You can override this with unsafe impl. This tells the compiler, "I know what I am doing. Trust me."
struct UnsafeWrapper {
ptr: *mut u8,
}
// SAFETY:
// 1. The pointer is only accessed through a Mutex in the surrounding code.
// 2. The memory is allocated and freed exclusively on the thread that holds the lock.
// 3. No aliasing occurs; only one reference exists at a time.
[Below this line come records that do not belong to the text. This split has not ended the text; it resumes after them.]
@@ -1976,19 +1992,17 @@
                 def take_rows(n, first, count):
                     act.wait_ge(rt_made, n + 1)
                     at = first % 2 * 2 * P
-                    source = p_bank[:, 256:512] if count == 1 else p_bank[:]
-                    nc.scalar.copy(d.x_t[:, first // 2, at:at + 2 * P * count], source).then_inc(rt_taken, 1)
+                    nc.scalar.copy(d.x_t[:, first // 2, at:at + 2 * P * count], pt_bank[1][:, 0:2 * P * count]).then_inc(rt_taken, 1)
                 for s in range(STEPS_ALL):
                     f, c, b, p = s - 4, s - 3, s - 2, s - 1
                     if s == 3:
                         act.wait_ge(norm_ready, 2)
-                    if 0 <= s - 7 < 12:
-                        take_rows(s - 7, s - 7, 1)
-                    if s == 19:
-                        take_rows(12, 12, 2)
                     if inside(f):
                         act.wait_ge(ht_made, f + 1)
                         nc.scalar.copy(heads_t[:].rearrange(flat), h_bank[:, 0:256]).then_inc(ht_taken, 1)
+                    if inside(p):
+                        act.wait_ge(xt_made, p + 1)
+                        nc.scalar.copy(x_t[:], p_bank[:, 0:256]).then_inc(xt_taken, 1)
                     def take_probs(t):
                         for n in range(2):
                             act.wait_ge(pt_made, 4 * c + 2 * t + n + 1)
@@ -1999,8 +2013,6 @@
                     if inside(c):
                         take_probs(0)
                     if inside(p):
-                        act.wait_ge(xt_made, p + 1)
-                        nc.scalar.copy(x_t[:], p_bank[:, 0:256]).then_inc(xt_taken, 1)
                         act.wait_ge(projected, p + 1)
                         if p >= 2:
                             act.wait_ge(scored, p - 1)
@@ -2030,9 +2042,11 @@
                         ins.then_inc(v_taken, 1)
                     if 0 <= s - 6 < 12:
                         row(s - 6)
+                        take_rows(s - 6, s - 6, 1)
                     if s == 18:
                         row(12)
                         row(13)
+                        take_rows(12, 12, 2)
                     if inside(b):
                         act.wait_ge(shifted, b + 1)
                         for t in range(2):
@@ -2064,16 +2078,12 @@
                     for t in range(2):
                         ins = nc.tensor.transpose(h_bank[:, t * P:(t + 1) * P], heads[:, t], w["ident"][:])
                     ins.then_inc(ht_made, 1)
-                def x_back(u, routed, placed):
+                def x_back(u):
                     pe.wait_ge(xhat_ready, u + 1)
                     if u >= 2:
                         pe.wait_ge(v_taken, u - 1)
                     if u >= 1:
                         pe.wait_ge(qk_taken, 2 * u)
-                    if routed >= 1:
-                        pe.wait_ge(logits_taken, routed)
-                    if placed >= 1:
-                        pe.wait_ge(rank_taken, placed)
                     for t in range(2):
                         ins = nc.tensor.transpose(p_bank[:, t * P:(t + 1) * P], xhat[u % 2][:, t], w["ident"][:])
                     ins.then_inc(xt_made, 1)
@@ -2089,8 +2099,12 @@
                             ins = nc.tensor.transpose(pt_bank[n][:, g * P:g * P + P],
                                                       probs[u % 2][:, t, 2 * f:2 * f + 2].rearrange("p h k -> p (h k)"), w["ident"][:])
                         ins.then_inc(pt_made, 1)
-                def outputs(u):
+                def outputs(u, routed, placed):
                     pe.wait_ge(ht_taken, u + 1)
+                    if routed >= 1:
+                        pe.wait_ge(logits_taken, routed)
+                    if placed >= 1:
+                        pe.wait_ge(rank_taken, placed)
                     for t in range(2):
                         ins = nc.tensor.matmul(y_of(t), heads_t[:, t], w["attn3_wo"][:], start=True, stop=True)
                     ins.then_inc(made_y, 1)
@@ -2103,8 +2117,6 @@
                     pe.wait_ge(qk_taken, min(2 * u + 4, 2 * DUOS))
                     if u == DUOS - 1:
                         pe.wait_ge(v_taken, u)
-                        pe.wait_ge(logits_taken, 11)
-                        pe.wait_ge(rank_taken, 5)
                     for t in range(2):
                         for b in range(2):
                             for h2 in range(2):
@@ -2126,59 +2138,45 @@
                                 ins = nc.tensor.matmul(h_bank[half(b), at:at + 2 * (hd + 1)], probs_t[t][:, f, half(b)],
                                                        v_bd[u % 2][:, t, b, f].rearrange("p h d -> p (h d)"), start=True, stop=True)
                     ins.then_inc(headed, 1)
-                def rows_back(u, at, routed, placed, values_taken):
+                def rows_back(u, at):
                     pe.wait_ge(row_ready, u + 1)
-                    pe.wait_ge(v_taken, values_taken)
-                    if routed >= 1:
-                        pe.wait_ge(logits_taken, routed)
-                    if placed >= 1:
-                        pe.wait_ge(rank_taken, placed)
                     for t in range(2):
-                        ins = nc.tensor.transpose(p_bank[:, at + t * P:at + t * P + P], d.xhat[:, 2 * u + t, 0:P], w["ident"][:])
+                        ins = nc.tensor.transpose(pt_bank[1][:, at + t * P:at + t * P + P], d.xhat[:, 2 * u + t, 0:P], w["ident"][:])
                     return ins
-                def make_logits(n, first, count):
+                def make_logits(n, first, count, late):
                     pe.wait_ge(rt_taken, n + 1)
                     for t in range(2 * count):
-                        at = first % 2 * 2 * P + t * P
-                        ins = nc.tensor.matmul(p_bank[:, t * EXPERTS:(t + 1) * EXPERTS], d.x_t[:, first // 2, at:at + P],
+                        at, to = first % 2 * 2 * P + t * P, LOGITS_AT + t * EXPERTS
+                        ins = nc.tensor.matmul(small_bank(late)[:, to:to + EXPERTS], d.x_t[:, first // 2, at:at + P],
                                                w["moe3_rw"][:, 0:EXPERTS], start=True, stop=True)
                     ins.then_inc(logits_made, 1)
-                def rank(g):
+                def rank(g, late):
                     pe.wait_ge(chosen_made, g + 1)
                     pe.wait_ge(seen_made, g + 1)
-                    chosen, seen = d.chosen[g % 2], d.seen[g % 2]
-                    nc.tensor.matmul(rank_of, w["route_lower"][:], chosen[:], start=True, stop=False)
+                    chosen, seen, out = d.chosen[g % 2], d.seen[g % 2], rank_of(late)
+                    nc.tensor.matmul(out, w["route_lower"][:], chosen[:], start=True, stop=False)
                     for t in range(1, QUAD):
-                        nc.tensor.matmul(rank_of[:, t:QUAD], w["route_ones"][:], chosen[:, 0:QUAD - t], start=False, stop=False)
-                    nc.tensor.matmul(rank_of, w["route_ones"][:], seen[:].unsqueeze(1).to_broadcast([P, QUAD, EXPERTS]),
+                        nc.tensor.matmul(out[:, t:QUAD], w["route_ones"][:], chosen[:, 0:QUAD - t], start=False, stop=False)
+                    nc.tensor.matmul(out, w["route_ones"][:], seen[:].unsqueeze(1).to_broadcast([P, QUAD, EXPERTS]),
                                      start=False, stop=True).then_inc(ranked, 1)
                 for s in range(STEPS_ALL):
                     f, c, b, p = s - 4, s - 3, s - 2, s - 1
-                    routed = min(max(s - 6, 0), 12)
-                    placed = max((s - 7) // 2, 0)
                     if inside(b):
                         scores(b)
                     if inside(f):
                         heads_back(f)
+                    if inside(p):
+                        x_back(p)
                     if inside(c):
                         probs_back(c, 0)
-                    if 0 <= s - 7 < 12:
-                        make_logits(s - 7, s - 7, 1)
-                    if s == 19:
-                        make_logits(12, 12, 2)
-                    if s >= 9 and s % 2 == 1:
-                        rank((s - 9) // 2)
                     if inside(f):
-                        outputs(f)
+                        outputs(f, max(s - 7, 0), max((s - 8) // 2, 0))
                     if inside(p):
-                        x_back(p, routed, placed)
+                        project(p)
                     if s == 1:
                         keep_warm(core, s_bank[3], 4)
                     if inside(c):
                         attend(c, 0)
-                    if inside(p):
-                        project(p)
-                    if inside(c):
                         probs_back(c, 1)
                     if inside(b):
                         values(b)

unsafe impl Send for UnsafeWrapper {}
unsafe impl Sync for UnsafeWrapper {}
The unsafe keyword shifts the burden of proof to you. The compiler will no longer check thread safety for this type. If your invariants are wrong, you get data races. Data races are undefined behavior. Your program can crash, corrupt memory, or leak secrets.
Treat the SAFETY comment as a proof. If you can't write it, you don't have one.
Decision matrix
Use Send when you need to move ownership of a value to another thread. Use Sync when you need to share a reference to a value across threads. Reach for Arc<T> when you need shared ownership of data across threads. Reach for Mutex<T> or RwLock<T> when you need to mutate shared data safely. Reach for Rc<T> when you are in a single-threaded context and want to avoid the overhead of atomic operations. Reach for unsafe impl Send only when you are wrapping a type that the compiler cannot analyze, and you can prove thread safety through invariants. Reach for current_thread runtime when your tasks capture !Send types and cannot be wrapped in safe abstractions.